I was born, in the late 1950s, the son of a coal miner. We lived in a back-to-back terraced house with no real cultural influences. We had no electric sockets and shared an outside lavatory with seven other households. We had no books, no TV and nothing to play music on. What we did have was a fantastic community who looked out for each other. We lived in the same area of Nottingham where Alan Sillitoe hailed from, and I still find comfort and solace today reading his brilliant books, particularly his collection of short stories The Loneliness of the Long Distance Runner.
In the 1960s we moved to a new pit in a purpose-built mining village on the edge of the Vale of Belvoir. Things were looking up and we bought a radiogram. From then on music always filled our house and I fell in love with the Glam Rock music of the early 70s. Although I enjoyed Marc Bolan’s Get it On (‘you’re built like a car you got a hub cap diamond star halo’), the track that stood out for me was Slade’s Far, Far Away, where Noddy Holder listed the exotic places he’d been. It inspired me to want to see a bit of the world, but ambitions are never realised without action, and mine would have to wait.
I left school at 16 without sitting any exams and, following in my father’s footsteps, went down the pit.

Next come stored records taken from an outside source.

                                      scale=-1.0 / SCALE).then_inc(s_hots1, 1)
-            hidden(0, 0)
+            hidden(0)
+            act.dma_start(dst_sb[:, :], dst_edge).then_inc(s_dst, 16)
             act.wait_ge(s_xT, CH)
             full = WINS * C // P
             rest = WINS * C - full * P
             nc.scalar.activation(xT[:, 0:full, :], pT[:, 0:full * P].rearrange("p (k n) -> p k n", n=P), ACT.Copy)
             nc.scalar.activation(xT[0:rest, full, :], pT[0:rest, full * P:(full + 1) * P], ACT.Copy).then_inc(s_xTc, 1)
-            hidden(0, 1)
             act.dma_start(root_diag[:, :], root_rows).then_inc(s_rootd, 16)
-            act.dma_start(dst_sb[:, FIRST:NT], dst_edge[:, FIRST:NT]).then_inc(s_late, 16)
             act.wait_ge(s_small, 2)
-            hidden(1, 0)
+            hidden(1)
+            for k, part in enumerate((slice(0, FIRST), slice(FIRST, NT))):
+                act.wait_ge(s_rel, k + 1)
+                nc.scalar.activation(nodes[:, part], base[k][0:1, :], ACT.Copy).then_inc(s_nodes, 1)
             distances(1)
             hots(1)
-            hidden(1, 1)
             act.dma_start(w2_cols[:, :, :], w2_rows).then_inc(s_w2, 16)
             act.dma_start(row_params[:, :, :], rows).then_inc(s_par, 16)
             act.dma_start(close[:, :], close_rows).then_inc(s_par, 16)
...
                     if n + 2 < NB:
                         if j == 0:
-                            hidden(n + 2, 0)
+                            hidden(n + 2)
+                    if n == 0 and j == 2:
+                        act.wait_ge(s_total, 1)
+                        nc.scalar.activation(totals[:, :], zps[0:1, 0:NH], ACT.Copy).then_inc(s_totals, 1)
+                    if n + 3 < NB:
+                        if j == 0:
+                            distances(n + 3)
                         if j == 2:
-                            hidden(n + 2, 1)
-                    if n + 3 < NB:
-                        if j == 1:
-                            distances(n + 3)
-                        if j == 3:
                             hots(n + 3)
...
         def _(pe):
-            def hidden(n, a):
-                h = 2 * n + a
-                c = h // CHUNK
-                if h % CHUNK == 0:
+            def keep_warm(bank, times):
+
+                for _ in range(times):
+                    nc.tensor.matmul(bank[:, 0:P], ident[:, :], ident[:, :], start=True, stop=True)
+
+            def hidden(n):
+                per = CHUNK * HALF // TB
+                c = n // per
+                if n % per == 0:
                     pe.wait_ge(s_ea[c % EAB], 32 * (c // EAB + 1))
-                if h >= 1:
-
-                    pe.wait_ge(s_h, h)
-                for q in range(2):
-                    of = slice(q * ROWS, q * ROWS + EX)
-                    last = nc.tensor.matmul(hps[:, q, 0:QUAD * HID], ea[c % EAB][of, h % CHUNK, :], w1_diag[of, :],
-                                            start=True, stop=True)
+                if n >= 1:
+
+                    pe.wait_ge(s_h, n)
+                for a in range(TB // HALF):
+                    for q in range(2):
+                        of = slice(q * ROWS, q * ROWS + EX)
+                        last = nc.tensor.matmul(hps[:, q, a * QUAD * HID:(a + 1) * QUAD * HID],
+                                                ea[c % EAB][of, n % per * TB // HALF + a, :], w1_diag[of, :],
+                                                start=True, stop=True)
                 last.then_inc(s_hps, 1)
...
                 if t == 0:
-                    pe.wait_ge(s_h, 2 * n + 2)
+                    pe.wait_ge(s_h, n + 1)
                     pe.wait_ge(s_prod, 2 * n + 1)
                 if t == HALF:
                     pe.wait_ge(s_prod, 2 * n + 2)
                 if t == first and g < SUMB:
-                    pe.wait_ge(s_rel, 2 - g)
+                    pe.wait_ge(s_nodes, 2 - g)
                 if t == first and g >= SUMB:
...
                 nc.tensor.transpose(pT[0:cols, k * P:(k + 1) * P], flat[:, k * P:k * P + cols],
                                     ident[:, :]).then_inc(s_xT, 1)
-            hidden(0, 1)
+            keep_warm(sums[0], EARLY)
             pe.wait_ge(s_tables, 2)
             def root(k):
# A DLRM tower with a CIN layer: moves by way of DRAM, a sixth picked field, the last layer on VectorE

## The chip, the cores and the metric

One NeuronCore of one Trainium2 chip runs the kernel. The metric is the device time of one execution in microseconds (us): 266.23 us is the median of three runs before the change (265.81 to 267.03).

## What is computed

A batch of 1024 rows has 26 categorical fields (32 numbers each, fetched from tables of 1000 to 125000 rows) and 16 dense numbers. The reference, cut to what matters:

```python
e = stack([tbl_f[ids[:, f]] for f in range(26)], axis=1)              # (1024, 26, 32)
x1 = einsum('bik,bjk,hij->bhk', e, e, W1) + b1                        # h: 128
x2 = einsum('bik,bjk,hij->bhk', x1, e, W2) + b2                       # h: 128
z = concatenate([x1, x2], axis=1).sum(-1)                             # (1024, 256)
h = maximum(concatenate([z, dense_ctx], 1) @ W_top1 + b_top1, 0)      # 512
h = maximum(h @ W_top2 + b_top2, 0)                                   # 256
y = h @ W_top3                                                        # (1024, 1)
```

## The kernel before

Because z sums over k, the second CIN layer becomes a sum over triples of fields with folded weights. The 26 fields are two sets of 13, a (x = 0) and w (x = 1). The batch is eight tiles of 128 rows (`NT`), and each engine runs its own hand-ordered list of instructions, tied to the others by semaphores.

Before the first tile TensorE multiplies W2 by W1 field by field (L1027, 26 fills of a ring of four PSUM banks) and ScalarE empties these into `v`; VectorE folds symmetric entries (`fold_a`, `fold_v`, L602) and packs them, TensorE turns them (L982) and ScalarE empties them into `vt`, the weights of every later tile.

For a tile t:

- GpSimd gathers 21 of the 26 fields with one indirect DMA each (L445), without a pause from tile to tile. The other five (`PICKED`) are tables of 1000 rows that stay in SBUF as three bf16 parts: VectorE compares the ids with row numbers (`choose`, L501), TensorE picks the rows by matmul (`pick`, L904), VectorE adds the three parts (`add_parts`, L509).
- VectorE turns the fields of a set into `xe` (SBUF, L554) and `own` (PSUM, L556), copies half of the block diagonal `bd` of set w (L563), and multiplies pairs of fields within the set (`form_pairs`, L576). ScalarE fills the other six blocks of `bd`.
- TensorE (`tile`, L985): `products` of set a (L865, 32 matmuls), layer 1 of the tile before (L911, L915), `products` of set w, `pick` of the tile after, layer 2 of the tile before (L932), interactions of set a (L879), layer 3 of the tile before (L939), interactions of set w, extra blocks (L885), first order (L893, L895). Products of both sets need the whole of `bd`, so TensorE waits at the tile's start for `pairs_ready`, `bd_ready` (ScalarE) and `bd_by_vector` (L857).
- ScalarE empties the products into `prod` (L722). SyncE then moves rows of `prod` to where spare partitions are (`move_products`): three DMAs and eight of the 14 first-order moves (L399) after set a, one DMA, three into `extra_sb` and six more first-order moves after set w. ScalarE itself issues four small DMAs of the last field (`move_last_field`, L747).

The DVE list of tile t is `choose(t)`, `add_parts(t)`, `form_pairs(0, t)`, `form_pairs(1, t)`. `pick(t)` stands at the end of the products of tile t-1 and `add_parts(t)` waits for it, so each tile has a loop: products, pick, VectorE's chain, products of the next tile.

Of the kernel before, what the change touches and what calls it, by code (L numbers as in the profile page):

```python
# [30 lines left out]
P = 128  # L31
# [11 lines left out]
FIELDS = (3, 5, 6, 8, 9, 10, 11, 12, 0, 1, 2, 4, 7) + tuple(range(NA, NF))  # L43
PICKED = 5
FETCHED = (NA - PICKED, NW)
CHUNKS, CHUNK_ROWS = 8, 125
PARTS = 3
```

I didn’t last long, and the next two years saw me hired and fired from a succession of menial jobs. By then my father had abandoned the family and my mother was very ill. I was living a lawless and feral existence, ending up in prison in the late 70s for conspiracy to defraud. My role models were Jimmy Cooper from Quadrophenia and Swan from The Warriors. Both were desperate to break out of their miserable lives but, like me, had no idea how to do it.
Reading Jack Kerouac’s On the Road, the scales fell from my eyes. Travel was the answer. All I saw was the carefree glamour of Dean Moriarty. I failed to spot the miserable pointlessness of his existence, until I started to live it myself. For the next two years I hitch-hiked throughout Europe, looking for odd jobs and usually failing to find them. After a few weeks I was back in London, sleeping rough. I couldn’t face going home a failure, so I headed for Nice. (If you’re going to be homeless I recommend the South of France over London.) It was a hand to mouth existence doing odd jobs and sleeping on the beach, but in retrospect it was a fantastic part of my life. I still have a print of Raoul Dufy’s La Promenade des Anglais to remind me of those halcyon days.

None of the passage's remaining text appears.